Anyhow, GDP per capita data will almost certainly be negative next week - maybe negative enough to bring the overall figure down. OCR will be coming down in April / May.
Again anecdotal, but I work in an industry where I talk to a lot of business owners directly and we're definitely hearing that things are getting very tough out there. Anyone tied to the construction industry is seeing order volumes drop off a cliff, staff being managed out. Also many in retail are reporting a significant fall in demand lately. Will wait to see what the stats say but I have a feeling it's going to be a very bleak picture come Feb/March.
I sure hope Westpac are wrong, I doubt the economy can handle another increase, that's if it can handle the current ones.
I think inflation is now mostly dead, I won't be expecting a 7% pay rise next year and I doubt any kind of retail shop could increase their prices by that much either and still have customers. There will still be an element of passing on higher costs, but that will be only in some sectors.
So, all the government has to do is tweak immigration settings, and that will take away one of the inflation drivers.
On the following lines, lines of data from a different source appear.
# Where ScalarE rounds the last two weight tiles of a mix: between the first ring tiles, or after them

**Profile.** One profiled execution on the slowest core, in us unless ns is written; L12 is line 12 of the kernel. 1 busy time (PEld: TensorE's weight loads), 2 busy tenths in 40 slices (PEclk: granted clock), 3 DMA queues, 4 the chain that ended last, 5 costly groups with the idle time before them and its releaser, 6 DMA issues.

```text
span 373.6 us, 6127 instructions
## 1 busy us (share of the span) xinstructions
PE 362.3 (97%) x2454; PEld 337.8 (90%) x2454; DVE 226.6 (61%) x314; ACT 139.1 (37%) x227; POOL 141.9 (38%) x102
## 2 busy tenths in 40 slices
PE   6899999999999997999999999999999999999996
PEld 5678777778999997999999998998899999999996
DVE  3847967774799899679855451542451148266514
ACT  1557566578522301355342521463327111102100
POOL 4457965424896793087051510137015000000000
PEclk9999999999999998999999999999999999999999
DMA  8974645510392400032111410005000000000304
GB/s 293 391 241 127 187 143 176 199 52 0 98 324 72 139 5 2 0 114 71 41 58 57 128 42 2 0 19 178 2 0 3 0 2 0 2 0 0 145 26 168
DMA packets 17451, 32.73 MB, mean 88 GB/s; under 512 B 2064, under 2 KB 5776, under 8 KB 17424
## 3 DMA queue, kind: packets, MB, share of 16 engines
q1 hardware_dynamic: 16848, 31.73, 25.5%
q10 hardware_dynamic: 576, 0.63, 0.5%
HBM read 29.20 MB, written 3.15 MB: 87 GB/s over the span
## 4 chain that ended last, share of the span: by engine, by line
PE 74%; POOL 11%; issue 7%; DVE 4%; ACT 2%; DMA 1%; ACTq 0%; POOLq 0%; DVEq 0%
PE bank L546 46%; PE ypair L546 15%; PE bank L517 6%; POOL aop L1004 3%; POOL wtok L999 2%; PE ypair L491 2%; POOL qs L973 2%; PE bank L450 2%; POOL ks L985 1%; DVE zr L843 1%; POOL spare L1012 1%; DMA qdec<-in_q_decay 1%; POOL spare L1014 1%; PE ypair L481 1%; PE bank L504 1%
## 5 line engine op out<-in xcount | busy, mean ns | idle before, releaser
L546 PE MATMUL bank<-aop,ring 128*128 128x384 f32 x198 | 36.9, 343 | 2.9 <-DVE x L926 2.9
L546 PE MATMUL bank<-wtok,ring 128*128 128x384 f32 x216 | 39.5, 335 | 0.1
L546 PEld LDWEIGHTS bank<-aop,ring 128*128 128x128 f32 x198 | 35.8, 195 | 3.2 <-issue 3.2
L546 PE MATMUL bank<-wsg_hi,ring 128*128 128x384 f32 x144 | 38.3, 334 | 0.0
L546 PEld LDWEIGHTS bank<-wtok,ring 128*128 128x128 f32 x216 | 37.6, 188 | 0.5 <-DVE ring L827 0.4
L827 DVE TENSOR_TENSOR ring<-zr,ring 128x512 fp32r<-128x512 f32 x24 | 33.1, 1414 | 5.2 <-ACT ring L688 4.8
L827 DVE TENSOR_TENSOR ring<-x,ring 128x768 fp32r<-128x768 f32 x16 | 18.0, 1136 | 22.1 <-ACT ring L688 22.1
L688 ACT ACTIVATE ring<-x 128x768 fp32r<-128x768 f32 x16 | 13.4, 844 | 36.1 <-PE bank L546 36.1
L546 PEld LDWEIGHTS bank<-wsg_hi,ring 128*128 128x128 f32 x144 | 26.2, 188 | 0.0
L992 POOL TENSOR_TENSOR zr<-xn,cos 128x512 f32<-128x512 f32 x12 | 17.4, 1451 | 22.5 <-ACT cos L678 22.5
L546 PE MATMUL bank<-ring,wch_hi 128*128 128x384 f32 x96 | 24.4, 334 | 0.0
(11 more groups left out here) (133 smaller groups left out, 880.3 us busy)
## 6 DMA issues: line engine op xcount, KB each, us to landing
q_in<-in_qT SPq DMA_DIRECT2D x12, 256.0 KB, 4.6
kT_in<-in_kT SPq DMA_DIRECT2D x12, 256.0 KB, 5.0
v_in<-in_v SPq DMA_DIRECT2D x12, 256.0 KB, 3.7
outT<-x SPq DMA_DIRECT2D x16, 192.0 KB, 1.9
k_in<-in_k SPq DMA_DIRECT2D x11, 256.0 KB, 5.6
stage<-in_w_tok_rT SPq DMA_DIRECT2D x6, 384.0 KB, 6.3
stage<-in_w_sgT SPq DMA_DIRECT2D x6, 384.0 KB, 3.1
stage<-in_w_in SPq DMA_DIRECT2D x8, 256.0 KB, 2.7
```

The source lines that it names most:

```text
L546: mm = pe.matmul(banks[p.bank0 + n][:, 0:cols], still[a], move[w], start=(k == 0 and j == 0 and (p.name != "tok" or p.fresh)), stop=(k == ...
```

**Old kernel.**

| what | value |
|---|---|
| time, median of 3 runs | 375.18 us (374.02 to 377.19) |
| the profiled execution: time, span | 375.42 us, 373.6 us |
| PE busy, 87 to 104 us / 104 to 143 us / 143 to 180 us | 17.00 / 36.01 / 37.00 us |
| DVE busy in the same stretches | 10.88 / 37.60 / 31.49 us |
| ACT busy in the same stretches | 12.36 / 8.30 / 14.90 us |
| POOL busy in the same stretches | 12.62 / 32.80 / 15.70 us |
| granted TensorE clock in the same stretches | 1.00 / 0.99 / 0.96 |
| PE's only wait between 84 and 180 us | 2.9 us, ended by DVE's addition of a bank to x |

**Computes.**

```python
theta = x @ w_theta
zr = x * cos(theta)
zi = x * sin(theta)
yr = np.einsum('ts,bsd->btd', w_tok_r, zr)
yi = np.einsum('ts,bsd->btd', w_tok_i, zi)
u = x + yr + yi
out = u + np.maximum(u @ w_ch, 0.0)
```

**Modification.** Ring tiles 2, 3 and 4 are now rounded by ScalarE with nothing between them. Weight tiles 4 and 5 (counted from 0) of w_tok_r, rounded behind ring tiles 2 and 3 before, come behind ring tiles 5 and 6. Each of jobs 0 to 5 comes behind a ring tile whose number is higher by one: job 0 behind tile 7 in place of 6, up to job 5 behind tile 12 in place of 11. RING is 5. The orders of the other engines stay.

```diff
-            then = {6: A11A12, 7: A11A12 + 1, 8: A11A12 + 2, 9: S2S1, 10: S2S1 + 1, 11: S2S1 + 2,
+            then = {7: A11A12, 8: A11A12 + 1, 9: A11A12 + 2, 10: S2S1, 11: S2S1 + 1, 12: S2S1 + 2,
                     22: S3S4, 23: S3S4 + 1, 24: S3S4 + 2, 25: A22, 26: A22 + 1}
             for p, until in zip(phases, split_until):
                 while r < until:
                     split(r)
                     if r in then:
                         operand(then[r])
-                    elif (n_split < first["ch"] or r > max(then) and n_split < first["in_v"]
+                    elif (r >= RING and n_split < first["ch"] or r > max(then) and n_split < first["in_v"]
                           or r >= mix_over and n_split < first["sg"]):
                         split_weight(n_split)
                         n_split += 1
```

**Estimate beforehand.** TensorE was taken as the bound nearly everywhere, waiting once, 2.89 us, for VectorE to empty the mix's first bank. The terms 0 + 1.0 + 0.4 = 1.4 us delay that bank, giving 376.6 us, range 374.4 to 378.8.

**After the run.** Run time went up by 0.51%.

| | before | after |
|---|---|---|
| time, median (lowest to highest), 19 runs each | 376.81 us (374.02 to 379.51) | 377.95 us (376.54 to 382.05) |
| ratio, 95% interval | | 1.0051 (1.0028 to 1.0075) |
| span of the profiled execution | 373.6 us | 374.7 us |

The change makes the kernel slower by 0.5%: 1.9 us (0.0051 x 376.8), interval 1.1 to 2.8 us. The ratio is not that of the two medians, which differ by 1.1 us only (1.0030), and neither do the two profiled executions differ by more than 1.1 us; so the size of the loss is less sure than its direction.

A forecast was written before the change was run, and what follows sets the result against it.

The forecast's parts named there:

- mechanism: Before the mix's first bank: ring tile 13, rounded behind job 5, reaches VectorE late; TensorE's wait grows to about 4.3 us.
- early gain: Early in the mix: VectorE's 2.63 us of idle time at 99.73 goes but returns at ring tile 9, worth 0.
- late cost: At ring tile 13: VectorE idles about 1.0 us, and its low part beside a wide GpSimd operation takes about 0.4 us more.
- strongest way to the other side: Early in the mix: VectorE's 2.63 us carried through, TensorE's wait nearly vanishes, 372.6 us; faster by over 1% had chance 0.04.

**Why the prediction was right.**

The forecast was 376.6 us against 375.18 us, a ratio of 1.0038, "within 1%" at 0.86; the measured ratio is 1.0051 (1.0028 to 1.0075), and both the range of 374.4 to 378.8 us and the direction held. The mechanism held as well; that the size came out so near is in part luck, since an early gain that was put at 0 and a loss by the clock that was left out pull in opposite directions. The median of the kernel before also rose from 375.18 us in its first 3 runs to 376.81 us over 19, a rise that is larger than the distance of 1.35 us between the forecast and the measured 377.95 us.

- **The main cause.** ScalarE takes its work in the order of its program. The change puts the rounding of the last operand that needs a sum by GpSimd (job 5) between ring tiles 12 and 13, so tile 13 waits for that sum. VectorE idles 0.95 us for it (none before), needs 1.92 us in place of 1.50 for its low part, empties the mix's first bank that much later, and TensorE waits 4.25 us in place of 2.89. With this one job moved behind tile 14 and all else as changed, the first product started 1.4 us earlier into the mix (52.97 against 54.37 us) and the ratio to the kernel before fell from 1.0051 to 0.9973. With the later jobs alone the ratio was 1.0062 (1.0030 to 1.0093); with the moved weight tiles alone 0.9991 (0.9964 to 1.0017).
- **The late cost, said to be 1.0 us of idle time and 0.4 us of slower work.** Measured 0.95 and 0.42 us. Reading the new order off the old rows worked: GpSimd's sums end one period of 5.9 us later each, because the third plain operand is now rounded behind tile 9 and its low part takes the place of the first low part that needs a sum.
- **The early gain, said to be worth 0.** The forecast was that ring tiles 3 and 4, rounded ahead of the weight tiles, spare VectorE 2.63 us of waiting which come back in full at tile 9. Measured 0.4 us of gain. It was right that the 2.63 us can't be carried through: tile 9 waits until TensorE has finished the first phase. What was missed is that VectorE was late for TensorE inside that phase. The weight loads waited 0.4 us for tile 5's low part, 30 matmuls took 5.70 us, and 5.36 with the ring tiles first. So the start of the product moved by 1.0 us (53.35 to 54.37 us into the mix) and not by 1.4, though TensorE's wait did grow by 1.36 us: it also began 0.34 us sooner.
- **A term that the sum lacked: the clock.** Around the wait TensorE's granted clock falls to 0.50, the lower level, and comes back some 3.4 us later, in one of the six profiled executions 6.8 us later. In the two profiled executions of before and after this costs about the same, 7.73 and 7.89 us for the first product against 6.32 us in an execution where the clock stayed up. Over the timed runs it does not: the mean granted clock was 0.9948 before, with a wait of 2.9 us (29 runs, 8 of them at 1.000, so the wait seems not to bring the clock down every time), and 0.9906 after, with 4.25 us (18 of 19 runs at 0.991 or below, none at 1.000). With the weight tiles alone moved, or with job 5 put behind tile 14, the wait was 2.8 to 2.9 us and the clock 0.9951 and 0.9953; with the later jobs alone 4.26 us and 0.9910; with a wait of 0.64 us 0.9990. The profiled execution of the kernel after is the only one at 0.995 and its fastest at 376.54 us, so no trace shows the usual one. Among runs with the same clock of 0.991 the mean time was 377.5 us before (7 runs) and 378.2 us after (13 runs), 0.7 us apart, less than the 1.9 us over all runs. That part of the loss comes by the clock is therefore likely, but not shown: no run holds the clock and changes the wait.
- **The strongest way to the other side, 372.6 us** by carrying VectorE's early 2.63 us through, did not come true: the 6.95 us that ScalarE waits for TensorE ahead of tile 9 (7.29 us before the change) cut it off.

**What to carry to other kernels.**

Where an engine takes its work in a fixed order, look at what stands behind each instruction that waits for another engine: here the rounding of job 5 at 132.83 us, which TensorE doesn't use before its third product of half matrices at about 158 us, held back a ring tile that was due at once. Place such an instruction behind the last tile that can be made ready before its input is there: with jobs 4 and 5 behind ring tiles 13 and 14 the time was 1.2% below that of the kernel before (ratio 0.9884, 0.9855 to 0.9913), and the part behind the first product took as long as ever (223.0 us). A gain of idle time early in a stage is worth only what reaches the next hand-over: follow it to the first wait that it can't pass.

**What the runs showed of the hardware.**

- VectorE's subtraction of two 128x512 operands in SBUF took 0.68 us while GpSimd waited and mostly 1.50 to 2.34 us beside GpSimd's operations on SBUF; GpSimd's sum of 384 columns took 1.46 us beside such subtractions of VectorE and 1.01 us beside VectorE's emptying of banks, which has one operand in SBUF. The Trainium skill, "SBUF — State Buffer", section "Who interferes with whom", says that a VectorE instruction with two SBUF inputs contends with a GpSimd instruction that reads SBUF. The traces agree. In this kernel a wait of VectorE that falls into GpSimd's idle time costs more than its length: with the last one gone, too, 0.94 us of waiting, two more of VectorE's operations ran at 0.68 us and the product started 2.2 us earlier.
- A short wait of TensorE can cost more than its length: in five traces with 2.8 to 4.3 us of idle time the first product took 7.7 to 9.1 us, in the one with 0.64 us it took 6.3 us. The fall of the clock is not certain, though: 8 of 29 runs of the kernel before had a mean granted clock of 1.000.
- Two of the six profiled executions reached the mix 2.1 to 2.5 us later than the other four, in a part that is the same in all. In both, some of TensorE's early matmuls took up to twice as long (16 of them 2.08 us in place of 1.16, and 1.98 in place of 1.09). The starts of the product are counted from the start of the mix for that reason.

If they were actually that worried about inflation, they would be assisting the RBNZ. So either the RBNZ either has a goal to continue deflating the asset bubbles like Powell in the US, or the NZ Government has a vested interest in keeping inflation high.
Found in the Monetary Policy Outlook in the RBNZ's November MPS ...
World interest rates have also increased, placing downward pressure on the New Zealand dollar exchange rate and, all else equal, boosting inflationary pressure within the economy.